ASthe sun was setting that evening, Riona was standing in her bedroom, looking out over the courtyard, when the door opened behind her. She turned to find Mrs. Wallace and Mary carrying supper trays.

“’Tis so romantic that Himself wants to dine alone with his bride,” Mrs. Wallace was saying to Mary, who blushed upon noticing Riona.

Riona gritted her teeth and forced a smile.

McCallum entered then, his hair drawn into an untidy queue, his garments stained from a day in the training yard. “Forgive me for not bathing before joining you. I lost track of the hour. We can eat while my bath is prepared.”

She should be repulsed by his earthiness, but itseemed manly and invigorating to be reminded of the way he’d used his body under the sun, his muscles rippling with every thrust of the sword, every jump to miss a swinging blade.

She had to stop thinking about this or she wouldn’t be able to meet Mrs. Wallace’s kind eyes.

When they were at last alone, he dug into his food as if he hadn’t eaten at dinner, when she knew he had, along with the men he’d been training.

“What did ye think of Larig Castle?” he finally asked, as he took a drink of whisky.

She eyed the strong drink. “In England, wine would be served with dinner, and the men retire for more potent libation away from the ladies.”

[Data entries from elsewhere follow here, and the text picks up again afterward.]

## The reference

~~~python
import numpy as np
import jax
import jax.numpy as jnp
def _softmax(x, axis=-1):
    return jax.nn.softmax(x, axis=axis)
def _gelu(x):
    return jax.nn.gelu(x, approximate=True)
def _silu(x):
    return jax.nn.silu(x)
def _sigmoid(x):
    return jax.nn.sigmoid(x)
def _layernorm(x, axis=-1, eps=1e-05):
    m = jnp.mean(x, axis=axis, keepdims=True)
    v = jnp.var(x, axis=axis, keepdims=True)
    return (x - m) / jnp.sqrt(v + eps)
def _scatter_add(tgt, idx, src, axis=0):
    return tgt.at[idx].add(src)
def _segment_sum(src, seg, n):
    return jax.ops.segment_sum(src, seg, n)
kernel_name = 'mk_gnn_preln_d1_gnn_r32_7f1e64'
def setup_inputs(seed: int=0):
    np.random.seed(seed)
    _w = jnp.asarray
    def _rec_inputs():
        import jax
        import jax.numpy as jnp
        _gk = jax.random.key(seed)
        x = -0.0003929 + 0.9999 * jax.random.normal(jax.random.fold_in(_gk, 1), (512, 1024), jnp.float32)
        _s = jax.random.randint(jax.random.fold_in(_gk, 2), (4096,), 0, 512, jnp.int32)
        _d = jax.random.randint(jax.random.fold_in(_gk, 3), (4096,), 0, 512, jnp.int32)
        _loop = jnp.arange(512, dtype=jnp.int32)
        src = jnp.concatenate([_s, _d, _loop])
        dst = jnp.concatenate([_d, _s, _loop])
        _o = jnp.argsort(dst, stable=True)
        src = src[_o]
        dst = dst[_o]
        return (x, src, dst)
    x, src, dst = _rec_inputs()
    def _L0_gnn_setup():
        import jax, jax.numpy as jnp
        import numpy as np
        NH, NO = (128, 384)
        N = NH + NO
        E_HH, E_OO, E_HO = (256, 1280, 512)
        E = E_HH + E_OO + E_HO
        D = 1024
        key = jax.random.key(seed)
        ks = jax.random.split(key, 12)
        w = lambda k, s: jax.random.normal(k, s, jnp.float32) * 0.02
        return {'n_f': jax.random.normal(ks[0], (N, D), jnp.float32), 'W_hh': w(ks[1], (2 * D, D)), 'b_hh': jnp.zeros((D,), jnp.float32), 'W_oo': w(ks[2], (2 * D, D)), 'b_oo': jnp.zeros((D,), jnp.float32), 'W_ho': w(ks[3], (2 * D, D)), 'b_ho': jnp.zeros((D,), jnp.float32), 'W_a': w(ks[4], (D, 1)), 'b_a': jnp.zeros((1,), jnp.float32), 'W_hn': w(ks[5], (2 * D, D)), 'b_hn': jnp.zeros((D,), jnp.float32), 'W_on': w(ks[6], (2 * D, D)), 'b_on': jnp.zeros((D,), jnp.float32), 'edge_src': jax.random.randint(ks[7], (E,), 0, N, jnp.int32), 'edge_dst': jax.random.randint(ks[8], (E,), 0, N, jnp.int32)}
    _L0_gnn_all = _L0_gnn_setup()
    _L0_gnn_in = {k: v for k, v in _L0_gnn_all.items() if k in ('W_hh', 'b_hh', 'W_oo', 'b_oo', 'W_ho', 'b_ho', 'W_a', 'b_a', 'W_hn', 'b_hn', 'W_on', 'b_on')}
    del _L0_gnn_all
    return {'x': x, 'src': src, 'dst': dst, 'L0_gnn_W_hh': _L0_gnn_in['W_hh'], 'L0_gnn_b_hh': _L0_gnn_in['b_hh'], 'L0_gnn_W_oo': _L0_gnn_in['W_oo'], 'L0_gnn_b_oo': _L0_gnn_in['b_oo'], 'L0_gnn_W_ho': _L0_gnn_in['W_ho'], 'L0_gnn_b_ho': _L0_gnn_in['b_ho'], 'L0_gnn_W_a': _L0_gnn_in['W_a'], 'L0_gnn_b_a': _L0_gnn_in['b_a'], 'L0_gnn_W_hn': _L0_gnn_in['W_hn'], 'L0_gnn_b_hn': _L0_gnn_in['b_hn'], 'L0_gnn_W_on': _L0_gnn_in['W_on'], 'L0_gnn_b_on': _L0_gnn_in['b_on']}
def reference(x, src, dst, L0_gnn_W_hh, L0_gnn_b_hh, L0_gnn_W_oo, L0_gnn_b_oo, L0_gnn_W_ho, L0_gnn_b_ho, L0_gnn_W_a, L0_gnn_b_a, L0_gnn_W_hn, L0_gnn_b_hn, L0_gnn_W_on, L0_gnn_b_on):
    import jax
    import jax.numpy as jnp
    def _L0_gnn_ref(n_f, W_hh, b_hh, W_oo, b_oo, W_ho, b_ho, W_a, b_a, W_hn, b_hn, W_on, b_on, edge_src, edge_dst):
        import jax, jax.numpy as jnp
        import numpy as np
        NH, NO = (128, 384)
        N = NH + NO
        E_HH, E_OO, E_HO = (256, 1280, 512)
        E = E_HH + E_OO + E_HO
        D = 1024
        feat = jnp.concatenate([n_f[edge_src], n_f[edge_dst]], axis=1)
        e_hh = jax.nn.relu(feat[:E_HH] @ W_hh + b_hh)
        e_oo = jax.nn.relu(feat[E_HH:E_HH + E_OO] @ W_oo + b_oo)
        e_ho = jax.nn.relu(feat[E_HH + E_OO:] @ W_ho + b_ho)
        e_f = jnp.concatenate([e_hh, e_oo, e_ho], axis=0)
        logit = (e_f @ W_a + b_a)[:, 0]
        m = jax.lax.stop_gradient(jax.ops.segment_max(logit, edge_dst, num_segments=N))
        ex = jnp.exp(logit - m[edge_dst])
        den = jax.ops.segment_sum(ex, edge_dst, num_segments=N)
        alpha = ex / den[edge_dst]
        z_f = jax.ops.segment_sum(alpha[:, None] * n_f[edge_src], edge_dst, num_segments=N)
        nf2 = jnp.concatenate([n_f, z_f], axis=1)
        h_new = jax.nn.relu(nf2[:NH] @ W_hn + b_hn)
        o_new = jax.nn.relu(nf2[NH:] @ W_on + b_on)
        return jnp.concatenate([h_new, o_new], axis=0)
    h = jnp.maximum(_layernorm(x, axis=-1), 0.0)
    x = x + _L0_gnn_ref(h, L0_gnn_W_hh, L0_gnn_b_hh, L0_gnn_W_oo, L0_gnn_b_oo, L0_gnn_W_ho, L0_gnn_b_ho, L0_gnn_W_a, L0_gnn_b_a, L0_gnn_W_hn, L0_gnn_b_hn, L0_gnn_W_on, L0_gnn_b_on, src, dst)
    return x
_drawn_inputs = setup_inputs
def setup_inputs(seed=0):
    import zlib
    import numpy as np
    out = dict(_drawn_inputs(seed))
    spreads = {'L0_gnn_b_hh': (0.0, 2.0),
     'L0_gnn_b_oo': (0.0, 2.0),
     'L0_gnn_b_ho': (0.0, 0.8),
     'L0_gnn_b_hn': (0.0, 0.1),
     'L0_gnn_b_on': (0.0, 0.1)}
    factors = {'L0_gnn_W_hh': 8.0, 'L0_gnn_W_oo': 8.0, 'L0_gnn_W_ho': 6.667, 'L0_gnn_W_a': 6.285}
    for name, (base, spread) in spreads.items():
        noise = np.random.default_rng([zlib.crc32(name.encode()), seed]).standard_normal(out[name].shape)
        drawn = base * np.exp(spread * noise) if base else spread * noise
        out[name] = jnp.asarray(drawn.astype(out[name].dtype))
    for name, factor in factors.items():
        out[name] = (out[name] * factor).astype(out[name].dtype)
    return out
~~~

“Ye might have noticed,” he answered wryly, “but we aren’t in England.”

She nodded with a sigh and returned to his question. “The castle is impressive, of course, although I’m given to understand that the only books are within your private solar—locked away from the rest of the household.”

“I’ll see that ye’re given access, of course, although I don’t know if my father had the kind of books ye’d be interested in.”

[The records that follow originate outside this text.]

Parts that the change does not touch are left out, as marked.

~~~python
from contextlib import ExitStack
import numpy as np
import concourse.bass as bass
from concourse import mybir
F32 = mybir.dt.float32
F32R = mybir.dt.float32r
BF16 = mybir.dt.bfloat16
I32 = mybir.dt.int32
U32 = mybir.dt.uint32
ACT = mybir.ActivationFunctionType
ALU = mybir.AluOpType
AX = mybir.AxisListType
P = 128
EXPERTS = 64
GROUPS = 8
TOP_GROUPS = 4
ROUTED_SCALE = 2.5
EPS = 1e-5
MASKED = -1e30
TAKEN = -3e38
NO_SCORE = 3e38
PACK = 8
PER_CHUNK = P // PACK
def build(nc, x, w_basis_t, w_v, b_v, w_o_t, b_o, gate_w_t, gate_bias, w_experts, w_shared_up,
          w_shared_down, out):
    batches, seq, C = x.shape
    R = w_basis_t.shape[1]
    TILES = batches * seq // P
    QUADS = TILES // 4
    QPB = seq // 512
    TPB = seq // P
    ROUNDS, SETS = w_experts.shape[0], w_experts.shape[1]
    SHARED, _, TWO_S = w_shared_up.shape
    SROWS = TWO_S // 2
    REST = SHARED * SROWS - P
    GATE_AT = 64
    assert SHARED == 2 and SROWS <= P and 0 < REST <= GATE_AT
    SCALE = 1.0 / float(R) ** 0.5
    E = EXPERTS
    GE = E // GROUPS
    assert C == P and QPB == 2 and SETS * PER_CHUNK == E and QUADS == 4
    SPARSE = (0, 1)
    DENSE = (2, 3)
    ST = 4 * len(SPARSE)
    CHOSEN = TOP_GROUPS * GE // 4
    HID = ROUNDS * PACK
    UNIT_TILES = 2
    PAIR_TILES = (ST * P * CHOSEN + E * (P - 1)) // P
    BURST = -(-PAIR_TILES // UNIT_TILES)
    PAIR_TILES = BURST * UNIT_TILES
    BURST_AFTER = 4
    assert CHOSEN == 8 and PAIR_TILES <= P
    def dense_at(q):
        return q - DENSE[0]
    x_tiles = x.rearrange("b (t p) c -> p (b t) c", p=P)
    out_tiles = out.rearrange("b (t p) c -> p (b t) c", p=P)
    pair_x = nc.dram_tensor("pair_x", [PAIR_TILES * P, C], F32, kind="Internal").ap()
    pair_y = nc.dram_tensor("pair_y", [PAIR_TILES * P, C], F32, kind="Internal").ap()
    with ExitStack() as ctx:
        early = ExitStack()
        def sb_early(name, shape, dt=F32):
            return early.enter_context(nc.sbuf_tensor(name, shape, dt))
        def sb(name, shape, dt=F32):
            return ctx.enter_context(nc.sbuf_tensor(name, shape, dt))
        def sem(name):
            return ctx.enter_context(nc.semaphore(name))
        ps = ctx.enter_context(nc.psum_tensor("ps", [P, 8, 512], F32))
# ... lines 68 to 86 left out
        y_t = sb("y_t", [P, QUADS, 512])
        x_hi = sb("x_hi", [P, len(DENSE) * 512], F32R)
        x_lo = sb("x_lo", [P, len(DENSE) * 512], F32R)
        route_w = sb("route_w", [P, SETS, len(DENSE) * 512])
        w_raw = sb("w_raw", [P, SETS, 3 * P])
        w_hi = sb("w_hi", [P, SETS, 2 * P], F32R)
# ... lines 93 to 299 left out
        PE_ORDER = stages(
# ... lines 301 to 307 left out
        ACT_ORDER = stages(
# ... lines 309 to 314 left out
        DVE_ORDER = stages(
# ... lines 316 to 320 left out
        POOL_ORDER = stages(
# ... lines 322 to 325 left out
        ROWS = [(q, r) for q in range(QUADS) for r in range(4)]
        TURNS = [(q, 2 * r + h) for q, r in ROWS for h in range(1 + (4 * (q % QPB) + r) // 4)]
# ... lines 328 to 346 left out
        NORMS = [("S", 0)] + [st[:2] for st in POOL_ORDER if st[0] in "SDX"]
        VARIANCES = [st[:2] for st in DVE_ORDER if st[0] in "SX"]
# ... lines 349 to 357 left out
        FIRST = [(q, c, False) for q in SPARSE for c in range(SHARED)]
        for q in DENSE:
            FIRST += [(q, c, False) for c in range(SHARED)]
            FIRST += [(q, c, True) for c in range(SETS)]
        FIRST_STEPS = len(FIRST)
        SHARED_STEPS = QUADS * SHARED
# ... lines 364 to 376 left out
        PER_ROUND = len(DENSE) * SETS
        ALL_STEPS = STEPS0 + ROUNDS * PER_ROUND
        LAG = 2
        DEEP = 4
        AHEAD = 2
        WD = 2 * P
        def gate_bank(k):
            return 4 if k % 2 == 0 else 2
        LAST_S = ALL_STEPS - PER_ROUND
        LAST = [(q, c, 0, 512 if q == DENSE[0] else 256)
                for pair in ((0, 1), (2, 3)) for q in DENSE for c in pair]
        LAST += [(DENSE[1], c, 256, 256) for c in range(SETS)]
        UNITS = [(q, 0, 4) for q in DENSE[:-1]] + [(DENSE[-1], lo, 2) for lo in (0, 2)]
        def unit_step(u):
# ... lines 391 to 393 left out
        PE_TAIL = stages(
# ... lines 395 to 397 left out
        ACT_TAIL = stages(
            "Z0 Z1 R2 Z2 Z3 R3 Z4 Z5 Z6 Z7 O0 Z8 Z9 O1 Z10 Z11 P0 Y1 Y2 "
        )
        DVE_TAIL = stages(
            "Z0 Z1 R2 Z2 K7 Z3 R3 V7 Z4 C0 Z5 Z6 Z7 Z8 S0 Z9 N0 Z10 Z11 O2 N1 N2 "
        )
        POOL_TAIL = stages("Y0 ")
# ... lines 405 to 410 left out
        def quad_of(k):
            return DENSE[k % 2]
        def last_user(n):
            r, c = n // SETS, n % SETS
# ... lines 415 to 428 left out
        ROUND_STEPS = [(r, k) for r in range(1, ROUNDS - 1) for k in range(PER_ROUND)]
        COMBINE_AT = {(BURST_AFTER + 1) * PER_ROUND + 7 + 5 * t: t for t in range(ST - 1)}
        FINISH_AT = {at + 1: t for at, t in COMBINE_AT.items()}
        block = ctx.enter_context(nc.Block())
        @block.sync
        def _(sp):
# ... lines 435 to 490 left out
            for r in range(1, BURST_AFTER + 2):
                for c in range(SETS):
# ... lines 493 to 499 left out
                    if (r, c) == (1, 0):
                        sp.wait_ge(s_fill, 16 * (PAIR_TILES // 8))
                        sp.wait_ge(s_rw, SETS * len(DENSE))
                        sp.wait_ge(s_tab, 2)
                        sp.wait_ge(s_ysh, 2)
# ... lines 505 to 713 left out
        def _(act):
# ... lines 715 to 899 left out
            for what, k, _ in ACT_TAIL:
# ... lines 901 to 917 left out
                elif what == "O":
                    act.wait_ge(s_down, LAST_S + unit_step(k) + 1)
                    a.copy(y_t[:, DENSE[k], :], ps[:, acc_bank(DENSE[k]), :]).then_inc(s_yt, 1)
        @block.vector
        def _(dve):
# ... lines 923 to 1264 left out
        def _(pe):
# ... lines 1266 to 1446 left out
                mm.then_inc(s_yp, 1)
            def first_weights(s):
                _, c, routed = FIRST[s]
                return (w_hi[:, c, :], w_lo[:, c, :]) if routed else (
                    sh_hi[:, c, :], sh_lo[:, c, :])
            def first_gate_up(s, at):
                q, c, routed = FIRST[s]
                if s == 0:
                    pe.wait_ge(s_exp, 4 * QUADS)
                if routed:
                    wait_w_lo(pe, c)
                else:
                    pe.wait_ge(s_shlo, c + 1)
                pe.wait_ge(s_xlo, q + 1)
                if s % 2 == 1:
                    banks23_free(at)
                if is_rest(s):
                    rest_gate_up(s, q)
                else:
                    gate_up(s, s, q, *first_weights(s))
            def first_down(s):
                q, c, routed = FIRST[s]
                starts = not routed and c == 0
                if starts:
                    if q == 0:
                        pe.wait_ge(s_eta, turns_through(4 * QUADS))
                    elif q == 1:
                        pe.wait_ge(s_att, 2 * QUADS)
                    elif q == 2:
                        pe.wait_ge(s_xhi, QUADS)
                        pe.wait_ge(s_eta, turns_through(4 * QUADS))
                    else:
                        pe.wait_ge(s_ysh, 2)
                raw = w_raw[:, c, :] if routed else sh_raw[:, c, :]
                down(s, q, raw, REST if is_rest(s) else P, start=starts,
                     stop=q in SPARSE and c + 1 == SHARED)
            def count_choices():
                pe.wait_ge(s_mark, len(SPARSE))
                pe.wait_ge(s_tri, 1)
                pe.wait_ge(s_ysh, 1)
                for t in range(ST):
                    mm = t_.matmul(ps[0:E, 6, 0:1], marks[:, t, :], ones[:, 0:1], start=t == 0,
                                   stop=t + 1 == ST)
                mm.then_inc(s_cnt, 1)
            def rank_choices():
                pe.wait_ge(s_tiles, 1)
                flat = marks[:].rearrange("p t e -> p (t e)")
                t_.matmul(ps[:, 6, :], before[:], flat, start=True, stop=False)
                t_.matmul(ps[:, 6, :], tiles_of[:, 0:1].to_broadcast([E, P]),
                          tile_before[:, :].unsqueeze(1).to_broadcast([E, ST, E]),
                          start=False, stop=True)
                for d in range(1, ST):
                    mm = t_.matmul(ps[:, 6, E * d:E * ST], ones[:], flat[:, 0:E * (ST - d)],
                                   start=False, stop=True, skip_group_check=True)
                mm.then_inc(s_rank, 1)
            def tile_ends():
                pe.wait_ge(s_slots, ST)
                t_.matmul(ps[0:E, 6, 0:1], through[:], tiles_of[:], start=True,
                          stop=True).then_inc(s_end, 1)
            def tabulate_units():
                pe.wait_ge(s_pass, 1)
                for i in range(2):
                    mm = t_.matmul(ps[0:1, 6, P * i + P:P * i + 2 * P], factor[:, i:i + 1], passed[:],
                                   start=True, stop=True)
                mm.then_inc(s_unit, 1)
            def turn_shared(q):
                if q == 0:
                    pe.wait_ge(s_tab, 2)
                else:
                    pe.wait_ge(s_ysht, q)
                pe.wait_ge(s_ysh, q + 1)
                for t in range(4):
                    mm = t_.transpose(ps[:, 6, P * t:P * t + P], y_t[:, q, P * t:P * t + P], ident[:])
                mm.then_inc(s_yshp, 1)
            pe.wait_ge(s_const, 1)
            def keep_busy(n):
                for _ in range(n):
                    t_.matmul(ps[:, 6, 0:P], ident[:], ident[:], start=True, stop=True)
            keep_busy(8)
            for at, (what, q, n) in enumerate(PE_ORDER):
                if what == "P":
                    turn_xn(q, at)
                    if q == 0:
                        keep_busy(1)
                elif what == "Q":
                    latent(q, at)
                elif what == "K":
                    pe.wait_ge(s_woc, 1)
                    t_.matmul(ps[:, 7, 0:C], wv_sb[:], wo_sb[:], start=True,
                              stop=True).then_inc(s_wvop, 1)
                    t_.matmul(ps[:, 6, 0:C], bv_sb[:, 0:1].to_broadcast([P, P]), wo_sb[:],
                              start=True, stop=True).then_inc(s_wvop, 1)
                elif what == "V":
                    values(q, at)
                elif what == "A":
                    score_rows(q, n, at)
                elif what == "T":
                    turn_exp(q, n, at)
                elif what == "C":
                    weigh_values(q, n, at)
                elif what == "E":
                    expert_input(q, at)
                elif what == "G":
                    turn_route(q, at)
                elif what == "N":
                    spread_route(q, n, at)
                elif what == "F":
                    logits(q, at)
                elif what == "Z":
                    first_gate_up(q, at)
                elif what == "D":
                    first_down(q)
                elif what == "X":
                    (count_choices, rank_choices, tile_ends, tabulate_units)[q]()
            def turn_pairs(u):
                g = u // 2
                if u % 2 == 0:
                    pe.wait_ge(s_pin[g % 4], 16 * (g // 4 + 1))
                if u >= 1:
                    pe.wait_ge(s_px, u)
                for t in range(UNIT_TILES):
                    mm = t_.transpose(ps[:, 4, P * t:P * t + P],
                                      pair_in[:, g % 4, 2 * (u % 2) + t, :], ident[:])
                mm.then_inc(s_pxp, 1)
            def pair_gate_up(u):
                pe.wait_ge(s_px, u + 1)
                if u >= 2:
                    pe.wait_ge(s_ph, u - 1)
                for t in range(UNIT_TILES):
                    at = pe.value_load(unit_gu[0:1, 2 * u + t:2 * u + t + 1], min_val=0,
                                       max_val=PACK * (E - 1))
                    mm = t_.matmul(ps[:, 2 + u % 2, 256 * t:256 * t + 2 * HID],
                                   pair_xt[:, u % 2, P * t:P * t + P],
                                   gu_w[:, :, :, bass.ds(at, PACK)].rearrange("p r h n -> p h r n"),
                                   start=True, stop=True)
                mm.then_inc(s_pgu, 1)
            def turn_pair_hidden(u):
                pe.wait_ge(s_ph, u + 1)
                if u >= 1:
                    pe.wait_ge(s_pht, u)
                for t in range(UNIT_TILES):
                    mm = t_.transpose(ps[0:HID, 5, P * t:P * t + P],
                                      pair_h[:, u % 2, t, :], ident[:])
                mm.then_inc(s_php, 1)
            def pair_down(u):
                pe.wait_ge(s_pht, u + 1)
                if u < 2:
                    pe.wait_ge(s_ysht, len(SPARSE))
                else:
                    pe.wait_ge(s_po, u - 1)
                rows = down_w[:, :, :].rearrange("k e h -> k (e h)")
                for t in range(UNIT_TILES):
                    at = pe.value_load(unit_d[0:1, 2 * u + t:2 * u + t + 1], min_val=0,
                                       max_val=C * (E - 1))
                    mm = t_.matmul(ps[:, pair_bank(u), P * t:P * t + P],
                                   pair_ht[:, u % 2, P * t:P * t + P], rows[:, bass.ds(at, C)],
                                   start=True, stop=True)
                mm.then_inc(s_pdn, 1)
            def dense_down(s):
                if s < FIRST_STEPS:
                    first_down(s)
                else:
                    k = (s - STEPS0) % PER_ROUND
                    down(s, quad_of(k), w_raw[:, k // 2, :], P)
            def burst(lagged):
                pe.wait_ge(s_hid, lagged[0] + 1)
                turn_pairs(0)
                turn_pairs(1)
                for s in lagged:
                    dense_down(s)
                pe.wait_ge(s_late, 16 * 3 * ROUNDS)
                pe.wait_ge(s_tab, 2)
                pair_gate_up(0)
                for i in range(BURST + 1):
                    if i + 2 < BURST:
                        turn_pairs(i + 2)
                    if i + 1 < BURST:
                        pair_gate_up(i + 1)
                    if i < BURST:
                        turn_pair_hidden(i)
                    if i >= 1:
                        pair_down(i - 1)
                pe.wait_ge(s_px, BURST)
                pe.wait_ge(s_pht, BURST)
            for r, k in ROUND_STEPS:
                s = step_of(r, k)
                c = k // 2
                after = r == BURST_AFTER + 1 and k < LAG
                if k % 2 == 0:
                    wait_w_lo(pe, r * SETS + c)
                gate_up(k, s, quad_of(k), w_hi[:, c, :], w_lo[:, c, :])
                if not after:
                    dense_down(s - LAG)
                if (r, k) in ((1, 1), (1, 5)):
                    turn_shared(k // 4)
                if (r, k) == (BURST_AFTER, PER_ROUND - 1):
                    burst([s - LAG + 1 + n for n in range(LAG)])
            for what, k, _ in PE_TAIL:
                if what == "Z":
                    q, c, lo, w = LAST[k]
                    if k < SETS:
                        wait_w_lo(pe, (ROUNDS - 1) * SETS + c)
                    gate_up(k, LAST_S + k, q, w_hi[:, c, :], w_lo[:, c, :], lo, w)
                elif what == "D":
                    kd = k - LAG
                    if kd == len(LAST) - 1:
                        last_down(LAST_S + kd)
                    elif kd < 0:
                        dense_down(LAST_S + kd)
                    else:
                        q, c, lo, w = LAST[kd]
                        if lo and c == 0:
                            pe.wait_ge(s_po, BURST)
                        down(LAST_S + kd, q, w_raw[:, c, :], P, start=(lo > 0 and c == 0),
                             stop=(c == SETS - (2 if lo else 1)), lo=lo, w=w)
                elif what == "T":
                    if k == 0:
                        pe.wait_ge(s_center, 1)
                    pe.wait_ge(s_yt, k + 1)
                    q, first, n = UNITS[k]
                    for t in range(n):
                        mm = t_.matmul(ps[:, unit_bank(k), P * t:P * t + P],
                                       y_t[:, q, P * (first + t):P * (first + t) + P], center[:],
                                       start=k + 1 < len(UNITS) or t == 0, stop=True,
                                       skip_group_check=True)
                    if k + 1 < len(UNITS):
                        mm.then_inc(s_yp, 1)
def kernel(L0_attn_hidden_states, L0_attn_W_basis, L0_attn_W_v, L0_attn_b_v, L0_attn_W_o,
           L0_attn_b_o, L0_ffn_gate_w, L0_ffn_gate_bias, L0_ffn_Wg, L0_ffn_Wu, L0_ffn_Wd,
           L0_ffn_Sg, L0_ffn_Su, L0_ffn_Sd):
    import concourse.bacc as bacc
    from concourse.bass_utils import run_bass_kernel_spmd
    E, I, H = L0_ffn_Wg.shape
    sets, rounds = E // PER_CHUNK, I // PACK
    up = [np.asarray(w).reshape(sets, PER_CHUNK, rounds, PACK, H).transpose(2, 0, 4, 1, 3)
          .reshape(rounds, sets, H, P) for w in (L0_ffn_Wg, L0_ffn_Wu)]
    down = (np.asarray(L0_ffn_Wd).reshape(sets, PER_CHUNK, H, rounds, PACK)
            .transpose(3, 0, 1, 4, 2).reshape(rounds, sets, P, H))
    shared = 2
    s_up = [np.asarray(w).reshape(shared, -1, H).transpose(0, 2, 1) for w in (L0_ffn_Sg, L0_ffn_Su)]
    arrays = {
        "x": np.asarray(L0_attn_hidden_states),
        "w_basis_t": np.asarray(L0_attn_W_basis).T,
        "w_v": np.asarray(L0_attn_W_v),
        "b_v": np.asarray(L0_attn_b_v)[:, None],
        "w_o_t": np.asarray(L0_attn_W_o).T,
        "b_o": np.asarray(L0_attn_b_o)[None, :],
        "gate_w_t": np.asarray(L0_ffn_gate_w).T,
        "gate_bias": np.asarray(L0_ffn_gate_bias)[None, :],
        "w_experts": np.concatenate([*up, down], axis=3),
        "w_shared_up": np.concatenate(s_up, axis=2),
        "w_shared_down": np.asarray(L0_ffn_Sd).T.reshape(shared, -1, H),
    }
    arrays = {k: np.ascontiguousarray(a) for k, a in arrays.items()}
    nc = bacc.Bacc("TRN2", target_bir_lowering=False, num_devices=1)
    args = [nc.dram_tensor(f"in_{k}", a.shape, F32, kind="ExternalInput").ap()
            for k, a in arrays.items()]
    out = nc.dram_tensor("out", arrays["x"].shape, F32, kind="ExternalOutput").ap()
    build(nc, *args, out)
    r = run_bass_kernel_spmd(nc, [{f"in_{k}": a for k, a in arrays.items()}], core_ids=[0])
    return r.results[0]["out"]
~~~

“How do you know what I’m interested in, when you know nothing about me?” she asked sweetly.

“Very true,” he said, wearing a reluctant smile. “We could change that.”

She ignored that and wondered why did he haveto catch her eye like this? He wasn’t even that handsome. But she was learning that a man didn’t need a classic profile to be masculine and appealing.

She hesitated, not wanting to give him the satisfaction of wifely conversation, but she needed to know everything she could. “The men you trained with today—they didn’t seem to have a problem with you having been gone all this time.”

He shrugged. “If they did, ’twas no matter to me. I don’t need to be liked, only respected.”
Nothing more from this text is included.